Copyright: This is an open access article distributed under the Creative Commons Attribution License, which permits unrestricted use, distribution, and reproduction in any medium, provided the original work is properly cited.

Abstract

The study conducted an analysis and systematization of approaches to reducing delivery time in the final stage of logistics through the implementation and integration of modern digital platforms. The aim of the work is to conduct an analysis and systematization of methods for reducing temporal and resource indicators of last-mile delivery through the deployment of integrated logistics platforms, as well as to develop a conceptual model of such a solution. The methodology is based on a systems analysis of specialized publications devoted to the application of artificial intelligence, crowdsourcing schemes and alternative delivery methods. As a result, a platform architecture has been formed that integrates modules for adaptive routing, crowdsourcing resource management, organization of a parcel locker network and real-time analytics. It has been shown that the synergistic combination of these technologies ensures a significant reduction in average delivery times, a decrease in operational costs and an increase in end-user satisfaction.

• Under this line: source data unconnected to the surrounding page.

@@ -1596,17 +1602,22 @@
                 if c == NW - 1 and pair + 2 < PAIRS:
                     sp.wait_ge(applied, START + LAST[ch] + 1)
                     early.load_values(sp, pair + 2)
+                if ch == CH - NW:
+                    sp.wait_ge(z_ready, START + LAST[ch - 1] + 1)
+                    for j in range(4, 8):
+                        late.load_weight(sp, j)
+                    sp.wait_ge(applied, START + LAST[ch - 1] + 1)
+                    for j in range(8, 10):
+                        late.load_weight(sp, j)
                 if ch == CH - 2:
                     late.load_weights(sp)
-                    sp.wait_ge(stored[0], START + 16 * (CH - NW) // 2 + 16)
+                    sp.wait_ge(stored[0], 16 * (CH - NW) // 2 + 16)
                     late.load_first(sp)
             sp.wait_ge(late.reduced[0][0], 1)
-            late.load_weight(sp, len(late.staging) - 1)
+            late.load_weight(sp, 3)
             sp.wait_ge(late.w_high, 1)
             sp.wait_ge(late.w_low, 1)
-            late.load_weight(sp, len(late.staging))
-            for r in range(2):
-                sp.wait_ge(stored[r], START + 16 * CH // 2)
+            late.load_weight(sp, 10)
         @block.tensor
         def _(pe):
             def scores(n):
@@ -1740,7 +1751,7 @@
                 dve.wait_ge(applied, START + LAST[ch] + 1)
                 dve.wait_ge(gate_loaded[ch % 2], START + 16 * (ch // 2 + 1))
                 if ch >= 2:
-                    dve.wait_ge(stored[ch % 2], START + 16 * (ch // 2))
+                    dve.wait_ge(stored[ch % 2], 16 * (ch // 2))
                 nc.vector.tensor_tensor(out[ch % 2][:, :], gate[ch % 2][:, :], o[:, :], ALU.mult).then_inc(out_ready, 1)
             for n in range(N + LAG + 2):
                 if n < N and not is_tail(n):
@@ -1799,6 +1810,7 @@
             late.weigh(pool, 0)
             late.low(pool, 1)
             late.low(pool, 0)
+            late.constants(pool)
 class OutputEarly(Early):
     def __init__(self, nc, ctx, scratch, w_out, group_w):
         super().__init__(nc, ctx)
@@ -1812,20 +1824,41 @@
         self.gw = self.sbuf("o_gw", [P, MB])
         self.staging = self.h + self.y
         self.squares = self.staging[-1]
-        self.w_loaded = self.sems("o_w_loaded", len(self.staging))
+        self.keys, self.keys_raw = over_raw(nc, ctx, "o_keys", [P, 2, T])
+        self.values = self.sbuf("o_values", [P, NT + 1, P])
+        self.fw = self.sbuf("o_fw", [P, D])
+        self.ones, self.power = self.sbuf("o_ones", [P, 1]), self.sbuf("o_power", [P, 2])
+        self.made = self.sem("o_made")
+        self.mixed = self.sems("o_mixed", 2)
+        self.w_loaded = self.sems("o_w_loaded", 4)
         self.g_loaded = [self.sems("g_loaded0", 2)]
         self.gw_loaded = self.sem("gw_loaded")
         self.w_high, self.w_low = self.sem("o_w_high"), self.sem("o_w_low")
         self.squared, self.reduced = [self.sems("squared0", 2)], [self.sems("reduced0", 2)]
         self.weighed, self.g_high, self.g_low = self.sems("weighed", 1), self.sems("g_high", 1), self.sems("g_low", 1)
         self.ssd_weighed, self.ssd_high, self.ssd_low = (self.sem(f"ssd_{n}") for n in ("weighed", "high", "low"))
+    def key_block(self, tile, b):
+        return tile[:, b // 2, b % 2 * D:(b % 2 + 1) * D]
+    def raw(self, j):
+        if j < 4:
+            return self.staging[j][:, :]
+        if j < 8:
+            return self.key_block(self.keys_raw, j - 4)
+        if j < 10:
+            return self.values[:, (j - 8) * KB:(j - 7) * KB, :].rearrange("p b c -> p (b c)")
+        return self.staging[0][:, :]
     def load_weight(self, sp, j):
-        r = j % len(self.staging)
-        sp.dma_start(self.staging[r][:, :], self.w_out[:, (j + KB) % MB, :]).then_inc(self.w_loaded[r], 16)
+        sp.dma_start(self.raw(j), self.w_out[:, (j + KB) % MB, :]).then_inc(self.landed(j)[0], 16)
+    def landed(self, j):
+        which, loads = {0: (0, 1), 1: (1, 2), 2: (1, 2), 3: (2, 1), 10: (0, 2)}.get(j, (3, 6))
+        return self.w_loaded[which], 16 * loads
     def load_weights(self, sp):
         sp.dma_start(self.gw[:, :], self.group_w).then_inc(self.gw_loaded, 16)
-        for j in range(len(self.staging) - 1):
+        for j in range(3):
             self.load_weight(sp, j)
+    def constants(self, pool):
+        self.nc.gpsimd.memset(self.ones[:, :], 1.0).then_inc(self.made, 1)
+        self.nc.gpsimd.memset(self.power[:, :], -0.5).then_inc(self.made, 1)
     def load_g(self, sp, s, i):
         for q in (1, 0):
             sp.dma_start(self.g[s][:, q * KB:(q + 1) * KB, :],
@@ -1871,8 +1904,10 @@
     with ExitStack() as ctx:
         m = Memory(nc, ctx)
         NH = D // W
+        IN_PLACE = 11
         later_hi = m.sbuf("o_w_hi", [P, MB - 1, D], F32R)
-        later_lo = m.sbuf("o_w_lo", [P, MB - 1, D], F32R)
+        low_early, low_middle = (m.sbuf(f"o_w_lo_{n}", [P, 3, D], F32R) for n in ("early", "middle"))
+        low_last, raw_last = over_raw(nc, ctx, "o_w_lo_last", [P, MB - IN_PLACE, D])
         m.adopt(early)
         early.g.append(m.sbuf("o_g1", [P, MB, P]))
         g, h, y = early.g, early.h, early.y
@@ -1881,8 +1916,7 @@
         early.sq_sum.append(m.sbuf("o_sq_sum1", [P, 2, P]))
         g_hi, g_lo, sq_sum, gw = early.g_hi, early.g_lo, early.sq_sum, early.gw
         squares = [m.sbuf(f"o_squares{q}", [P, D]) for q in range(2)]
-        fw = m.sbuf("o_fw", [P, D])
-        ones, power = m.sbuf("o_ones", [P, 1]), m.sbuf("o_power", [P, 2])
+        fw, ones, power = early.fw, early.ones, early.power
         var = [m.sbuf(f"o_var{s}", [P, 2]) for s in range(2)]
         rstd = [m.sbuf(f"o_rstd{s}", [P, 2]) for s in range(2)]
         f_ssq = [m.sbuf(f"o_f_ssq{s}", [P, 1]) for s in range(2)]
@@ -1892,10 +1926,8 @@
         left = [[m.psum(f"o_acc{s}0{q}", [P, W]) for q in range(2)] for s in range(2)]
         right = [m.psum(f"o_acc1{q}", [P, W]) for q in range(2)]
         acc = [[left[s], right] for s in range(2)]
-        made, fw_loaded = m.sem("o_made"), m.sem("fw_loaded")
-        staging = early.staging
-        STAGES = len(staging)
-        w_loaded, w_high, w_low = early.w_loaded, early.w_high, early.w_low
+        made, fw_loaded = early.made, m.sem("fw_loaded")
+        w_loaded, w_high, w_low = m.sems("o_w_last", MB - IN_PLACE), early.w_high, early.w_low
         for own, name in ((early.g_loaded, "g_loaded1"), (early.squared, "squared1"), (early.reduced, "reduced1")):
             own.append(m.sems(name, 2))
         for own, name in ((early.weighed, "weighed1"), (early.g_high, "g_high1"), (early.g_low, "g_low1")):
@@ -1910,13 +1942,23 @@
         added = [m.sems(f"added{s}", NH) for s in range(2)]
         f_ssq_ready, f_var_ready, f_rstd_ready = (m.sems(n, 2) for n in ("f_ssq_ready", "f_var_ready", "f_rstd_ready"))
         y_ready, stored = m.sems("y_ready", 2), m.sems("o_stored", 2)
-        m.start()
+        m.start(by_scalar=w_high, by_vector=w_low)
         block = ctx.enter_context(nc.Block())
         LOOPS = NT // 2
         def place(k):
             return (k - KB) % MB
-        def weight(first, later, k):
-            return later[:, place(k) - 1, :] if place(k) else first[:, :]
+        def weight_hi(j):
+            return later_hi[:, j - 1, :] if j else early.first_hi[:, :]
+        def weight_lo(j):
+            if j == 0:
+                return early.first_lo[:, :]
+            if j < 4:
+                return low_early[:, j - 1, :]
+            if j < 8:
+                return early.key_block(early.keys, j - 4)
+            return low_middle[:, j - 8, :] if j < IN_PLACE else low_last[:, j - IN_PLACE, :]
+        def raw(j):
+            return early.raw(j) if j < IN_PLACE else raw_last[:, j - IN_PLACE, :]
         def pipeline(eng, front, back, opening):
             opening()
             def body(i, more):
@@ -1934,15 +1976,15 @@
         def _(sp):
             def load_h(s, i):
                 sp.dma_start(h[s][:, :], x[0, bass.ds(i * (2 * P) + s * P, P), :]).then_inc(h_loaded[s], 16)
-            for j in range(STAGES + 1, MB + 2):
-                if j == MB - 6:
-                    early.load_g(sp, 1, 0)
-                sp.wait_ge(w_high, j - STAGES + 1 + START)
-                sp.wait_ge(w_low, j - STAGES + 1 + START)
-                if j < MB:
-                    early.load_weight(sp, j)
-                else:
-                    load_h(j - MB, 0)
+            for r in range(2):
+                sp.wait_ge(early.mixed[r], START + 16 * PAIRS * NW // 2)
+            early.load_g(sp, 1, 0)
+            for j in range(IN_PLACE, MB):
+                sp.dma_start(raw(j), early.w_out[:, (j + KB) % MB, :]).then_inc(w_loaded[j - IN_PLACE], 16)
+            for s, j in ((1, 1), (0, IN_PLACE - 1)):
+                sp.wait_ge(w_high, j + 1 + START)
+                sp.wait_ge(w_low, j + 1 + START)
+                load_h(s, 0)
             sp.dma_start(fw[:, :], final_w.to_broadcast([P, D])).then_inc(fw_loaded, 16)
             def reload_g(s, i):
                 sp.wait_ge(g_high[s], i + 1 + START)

The scientific novelty lies in the development of a comprehensive model adapted to the characteristics and constraints of traditional postal operators. The work will be of interest to researchers in the field of logistics, managers of postal and courier services, as well as developers of software solutions for supply chain management.


Keywords: Last Mile, Postal Services, Logistics Platform, Delivery Optimization, Dynamic Routing, Crowdsourcing, E-Commerce, Supply Chain Management, Artificial Intelligence in Logistics, Parcel Lockers.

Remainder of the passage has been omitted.